Art work by Noel Franklin
Do icemen cometh?
It keeps looking like Seattle investors really do have the inside track on the Sacramento Kings NBA franchise. But what about the other pro sport that's supposed to settle into the arena that hedge fund magnate Chris Hansen is hoping to build in Sodo? All's been quiet on the hockey front, but at least the NHL has finally untangled its fiasco-filled owner-player relationship problems long enough to start its lockout-shortened season. That development inspired The Stranger's Megan Selling to put together a list of hockey-related songs. If hockey is hip enough to inspire The Slog, it's bound to be a winner in Seattle.
City Councilmember Bruce Harrell declared for mayor today. He already has a website up and running, and his invitation to the formal campaign kickoff — Feb. 7 at the First AME Church (1522 14th Avenue) — has a nicely inspirational tone: "We must resurrect the spirit in Seattle that made it uniquely wonderful — a magnet for good people and good businesses; a collaborative city that once took pride in its ability to provide opportunity to all of its residents." But, as The Seattle Times' Lynn Thompson points out, don't expect Harrell to be so warm and fuzzy on the campaign trail. Thompson shares a quote from Harrell about Mayor Mike McGinn: “I respect different styles of leadership," says Harrell. "His style is ineffective."

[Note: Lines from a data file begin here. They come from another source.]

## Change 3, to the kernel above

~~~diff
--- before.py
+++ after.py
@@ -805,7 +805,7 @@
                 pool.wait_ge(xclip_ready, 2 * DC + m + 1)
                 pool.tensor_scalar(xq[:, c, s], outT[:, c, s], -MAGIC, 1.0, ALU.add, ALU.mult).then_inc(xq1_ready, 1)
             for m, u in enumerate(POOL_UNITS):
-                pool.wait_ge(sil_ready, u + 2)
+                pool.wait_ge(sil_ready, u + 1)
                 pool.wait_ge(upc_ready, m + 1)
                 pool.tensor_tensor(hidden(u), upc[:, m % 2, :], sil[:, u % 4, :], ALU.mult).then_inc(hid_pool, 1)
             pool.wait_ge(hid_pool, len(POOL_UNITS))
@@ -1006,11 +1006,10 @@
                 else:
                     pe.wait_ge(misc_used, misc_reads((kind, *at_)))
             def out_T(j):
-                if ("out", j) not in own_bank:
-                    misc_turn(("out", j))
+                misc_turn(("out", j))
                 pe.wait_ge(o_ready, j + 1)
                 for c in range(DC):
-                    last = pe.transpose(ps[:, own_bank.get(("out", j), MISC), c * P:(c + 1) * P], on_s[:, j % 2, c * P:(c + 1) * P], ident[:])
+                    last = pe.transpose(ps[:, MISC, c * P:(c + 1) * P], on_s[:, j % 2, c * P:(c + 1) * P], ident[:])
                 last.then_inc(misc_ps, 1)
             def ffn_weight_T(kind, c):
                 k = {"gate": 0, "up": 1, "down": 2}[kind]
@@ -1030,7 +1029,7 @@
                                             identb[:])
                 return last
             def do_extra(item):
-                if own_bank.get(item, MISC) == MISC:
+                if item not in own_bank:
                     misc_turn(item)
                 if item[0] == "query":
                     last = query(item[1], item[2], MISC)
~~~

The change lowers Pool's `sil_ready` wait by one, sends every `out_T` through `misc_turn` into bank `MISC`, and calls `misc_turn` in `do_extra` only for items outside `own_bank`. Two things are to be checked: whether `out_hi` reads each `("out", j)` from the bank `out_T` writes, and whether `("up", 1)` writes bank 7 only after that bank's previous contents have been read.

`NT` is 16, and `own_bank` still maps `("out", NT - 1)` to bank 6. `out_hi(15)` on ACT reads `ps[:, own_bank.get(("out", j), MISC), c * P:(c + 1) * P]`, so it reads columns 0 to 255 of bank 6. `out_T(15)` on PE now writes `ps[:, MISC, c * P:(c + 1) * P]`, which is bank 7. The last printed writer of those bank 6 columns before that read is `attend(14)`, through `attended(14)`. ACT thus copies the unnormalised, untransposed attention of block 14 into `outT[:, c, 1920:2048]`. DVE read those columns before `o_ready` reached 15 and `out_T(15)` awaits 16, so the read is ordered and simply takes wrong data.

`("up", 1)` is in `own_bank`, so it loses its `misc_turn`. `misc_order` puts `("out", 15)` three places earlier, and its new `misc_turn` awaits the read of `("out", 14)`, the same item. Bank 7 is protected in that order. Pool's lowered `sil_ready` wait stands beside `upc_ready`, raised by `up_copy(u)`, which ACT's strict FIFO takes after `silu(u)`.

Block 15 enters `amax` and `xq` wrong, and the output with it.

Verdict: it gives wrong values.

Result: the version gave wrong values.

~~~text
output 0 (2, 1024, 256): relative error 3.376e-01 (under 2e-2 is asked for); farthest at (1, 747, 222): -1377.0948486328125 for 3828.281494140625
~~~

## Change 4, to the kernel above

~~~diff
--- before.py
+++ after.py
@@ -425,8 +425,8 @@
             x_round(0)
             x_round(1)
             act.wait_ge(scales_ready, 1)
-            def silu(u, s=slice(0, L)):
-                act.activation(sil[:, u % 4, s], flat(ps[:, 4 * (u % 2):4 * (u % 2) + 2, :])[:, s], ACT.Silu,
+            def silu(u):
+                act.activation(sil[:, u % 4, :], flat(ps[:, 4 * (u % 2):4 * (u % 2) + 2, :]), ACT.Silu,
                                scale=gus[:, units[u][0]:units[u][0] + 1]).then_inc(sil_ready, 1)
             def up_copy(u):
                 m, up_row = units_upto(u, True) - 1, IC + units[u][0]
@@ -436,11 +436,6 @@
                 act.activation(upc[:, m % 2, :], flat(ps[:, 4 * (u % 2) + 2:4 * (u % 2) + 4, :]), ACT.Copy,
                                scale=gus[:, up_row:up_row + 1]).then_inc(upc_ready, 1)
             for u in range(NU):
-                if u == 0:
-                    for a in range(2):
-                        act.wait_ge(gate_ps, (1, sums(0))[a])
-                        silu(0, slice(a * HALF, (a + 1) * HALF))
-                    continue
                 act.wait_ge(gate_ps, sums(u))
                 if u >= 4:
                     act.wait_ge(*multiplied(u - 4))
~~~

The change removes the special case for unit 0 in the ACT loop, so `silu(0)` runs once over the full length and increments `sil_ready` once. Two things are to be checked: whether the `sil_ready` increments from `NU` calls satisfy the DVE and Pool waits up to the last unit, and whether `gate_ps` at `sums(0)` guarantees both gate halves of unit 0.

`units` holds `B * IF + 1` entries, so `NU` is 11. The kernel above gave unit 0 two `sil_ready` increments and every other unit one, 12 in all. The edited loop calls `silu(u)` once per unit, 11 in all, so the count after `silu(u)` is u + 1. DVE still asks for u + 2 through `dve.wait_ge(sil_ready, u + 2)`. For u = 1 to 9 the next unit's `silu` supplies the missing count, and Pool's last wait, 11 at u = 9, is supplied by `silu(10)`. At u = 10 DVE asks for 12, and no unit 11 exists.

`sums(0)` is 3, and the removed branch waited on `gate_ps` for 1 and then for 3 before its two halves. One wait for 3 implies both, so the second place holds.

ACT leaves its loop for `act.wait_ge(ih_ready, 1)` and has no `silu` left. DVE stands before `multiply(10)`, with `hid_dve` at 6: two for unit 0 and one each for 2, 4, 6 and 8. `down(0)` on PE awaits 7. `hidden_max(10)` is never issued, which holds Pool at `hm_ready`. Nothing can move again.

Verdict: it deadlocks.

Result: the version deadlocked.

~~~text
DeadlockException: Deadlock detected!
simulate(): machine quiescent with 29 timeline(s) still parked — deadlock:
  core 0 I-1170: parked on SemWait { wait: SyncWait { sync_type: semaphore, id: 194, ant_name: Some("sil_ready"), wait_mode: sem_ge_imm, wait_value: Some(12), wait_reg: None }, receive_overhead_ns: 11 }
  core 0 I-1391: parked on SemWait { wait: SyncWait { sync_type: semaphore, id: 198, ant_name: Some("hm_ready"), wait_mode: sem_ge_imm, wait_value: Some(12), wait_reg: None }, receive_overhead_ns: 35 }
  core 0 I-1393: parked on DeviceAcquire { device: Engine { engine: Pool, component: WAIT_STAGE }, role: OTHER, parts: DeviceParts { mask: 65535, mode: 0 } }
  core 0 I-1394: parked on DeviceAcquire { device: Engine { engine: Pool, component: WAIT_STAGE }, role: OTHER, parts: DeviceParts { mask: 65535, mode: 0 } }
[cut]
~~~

At Harrell's press conference, Joel Connelly of seattlepi.com reports that Harrell spoke of himself as someone who can be " 'an authentic mayor' who can 'walk the toughest streets without fear and intimidation' and 'enter corporate boardrooms and build trust.' " Okay then.
On the eve of Jay Inslee's swearing in as her replacement, Gov. Chris Gregoire delivered a farewell address, which is worth a read. (Check out our own John Stang's full report on Gregoire's speech.) The outgoing governor brags on lots of achievements, including some — education and the environment come to mind — where her administration's work was more mediocre than exemplary. That said, she's an extraordinary person who led the state well and always valued relationships. She introduced family members, including her daughters (one a lawyer, the other a law student) and two-month-old granddaughter:
It’s true. We’ve already opened her GET account, and as a family of lawyers, we’ve found the perfect way to lull her to sleep. Turns out reading the Revised Code of Washington to babies does wonders in putting both parent and child to bed.
Some might take the GET mention (GET, the savings account for prepaid tuition at a state university, is a Gregoire program) as a parting swipe at Sen. Rodney Tom, whose efforts to kill the popular, middle-class-friendly program have angered many. We certainly hope so. Even those of us irked by some of Gregoire's budget cuts, respect her courage in making them. She never balked at the tough calls.
BTW: There was a good salute to her this morning by The News Tribune's editorial page from a very middle-of-the-road perspective. It concludes:
For the last eight years, Washington has had a serious, focused and honorable leader in the governor’s mansion. The state is better off for it.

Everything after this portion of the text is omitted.